Light sheet microscopy Image stacks of cleared xenografts were captured using the LaVision Biotec Ultramicroscope II equipped with an Olympus MVX10 zoom body, which includes an internal 2 × objective lens and an Andor Zyla 5.5 sCMOS camera. For obtaining an overview of the xenografts, the magnification was adjusted to fill the field-of-view, with a light-sheet thickness set to 3,86 µm and a z-step of either 1,93 or 1,6 µm. The light-sheet width was maintained at 100%, and the frame acquisition time was set to 100 ms, ensuring optimal exposure. The laser power was adjusted to fully utilize the dynamic range of the camera. Illumination was provided by three light-sheets from the left, with the thinnest part of the beam utilized across the entire specimen using the dynamic horizontal focus function, employing half the recommended steps. For acquiring high-resolution images, a 6,3 × magnification (effectively 12,6 × magnification) was utilized. The light-sheet width was reduced to 10%, and chromatic aberration correction was applied. A single laser from the left was employed, while other settings remained unchanged. The resulting 3D image stacks, saved in TIFF format, were processed using ImageJ software, where they were merged into one TIFF file per channel acquisition for subsequent analysis. Visualization and analysis of 3D vessel networks within the xenografts were performed using Imaris software (version 10) by Oxford Industries, utilizing the filament tracer module.

Imaris filament tracer analysis LSFM data is produced as individual images in a folder, therefore images were imported into ImageJ and saved one image stack (.TIFF) and subsequently converted into Imaris files using ImarisFileConverter (version 10.0.1). Image stacks were loaded into Imaris (version 10.0.1) and subsequently analyzed. For filament tracer analysis, the autopath loops without soma and spines algorithm was used. Segment seed point diameter min and max were set to 5 and 35 µm, whereas the segment seed point threshold differed per xenograft for optimal results. Machine learning was applied to both seed points and segments. Finally, a max gap length of 5 µm and a Terminal segment filter of 15 µm was applied.

ImageJ Manual Analysis For manual analysis, lumenized vessel segment diameters were measured in 4 slices per xenograft determined by a random number generator but spread out over the entire xenograft. Based on CD31 staining morphology, lumenization of vessel segments was determined. To limit differential interpretation what constitutes a lumenized vessel, slices from TIE2L914F and TIE2WT xenografts were measured in an alternating fashion.

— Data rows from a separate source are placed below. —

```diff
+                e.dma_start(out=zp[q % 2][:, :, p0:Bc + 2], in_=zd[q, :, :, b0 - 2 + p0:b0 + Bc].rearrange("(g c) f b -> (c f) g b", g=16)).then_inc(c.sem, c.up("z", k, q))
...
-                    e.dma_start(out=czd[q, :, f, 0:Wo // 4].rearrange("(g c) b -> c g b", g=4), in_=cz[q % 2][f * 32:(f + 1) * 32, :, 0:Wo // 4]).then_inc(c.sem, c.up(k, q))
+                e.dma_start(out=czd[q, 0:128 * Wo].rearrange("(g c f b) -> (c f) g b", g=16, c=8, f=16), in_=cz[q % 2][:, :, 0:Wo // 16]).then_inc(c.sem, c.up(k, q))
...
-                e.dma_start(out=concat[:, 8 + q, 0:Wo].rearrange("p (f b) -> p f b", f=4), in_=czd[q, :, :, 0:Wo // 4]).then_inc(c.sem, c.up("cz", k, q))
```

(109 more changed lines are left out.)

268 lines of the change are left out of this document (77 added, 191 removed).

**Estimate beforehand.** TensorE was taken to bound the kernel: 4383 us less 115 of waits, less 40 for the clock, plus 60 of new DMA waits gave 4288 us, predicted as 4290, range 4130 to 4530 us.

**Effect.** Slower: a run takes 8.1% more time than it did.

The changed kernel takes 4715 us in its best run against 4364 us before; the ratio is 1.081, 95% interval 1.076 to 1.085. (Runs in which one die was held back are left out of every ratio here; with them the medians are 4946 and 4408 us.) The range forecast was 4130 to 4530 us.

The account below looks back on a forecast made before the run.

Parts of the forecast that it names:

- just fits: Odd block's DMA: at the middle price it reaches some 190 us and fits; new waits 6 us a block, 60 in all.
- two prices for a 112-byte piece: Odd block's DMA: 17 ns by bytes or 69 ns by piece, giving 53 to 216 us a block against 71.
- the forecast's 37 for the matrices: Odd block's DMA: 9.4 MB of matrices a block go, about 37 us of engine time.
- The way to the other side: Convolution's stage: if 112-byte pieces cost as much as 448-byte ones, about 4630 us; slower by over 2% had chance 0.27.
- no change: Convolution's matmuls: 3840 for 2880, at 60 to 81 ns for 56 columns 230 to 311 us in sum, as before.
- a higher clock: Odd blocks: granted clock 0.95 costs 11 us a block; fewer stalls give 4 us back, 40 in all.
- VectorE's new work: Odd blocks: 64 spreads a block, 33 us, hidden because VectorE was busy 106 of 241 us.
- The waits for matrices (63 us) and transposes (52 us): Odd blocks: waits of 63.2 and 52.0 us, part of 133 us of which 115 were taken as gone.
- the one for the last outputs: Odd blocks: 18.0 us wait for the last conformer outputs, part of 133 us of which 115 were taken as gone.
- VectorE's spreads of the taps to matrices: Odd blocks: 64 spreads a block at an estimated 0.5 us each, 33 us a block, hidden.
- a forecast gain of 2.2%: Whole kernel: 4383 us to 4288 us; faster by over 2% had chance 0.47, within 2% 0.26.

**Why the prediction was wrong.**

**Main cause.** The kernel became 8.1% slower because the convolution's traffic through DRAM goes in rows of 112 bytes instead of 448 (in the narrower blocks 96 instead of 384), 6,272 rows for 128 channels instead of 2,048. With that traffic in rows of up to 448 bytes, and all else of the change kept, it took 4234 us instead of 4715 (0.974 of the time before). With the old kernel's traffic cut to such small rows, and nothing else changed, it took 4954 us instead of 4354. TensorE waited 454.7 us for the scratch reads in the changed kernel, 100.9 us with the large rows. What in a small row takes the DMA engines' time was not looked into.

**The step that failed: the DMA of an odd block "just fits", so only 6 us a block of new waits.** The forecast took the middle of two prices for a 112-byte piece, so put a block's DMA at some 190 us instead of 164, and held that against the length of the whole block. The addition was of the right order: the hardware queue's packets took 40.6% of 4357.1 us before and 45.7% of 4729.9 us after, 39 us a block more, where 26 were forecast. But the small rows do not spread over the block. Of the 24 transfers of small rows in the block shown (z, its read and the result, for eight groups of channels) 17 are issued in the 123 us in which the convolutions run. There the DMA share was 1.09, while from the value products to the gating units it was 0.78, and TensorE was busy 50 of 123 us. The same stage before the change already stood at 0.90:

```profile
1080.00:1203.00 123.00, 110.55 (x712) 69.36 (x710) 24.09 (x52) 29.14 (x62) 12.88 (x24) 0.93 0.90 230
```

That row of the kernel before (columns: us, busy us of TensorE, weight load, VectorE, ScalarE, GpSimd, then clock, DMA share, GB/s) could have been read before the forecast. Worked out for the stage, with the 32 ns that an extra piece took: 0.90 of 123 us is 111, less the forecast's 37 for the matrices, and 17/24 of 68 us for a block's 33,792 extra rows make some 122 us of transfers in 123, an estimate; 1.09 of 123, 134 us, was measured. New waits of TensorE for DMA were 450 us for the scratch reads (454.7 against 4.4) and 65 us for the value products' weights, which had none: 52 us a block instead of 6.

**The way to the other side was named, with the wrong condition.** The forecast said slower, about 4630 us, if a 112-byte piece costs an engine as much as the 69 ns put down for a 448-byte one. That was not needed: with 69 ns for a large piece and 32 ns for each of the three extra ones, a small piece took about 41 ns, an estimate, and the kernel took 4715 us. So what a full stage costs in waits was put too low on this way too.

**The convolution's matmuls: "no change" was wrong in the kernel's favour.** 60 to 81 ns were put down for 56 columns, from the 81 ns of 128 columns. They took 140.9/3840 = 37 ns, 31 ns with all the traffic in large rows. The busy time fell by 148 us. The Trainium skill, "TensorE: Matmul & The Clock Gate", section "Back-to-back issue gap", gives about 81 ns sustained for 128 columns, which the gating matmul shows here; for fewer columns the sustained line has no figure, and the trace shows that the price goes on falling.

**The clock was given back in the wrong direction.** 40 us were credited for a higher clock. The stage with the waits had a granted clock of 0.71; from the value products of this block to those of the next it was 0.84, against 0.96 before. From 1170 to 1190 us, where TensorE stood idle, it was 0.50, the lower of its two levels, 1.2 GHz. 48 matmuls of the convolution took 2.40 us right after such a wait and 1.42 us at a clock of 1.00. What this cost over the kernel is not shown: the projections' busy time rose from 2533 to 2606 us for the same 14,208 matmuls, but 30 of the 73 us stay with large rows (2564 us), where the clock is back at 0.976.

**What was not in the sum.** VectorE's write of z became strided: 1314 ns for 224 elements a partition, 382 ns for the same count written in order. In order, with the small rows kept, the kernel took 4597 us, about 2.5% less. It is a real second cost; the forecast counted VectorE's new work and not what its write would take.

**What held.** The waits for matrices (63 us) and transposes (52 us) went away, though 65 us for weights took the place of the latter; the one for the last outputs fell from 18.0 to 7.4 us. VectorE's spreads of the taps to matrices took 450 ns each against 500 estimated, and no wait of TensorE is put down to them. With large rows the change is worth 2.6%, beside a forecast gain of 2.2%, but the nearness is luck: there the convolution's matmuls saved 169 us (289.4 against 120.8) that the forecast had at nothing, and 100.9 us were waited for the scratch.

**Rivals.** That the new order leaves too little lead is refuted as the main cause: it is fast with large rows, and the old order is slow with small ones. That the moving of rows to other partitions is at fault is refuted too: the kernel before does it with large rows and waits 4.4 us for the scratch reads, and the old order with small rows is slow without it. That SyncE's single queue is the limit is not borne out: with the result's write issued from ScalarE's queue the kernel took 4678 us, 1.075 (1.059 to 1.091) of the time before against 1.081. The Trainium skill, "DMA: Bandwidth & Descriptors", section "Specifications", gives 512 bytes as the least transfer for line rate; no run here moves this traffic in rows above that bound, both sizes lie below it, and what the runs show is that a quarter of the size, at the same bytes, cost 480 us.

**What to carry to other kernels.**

Long uninterrupted lumenized vessels were measured as multiple segments. The number of lumenized vessels was normalized to the surface area of the measured xenograft segment.

Statistical analysis Results are expressed mean ± S.E. In each experiment, biological repeats were performed to ensure consistent responses in experiments. No exclusion of outliers was performed in the data analysis of the present study. Statistical significance was assigned at P < 0,05, and statistical difference levels were assigned as follows in the Figures, *P < 0,05, **P < 0,01, ***P < 0,001, ****P < 0,001. Statistical analysis was performed using t-test in GraphPad Prism 9.4.0 (GraphPad Software Inc, CA, USA). To address batch-to-batch variations, we utilized pairwise t-tests for statistical analysis, except in cases where experimental design precluded their use, in which instances unpaired t-tests were employed. All figures subjected to pairwise t-tests included biological replicates linked to each other on the graphs.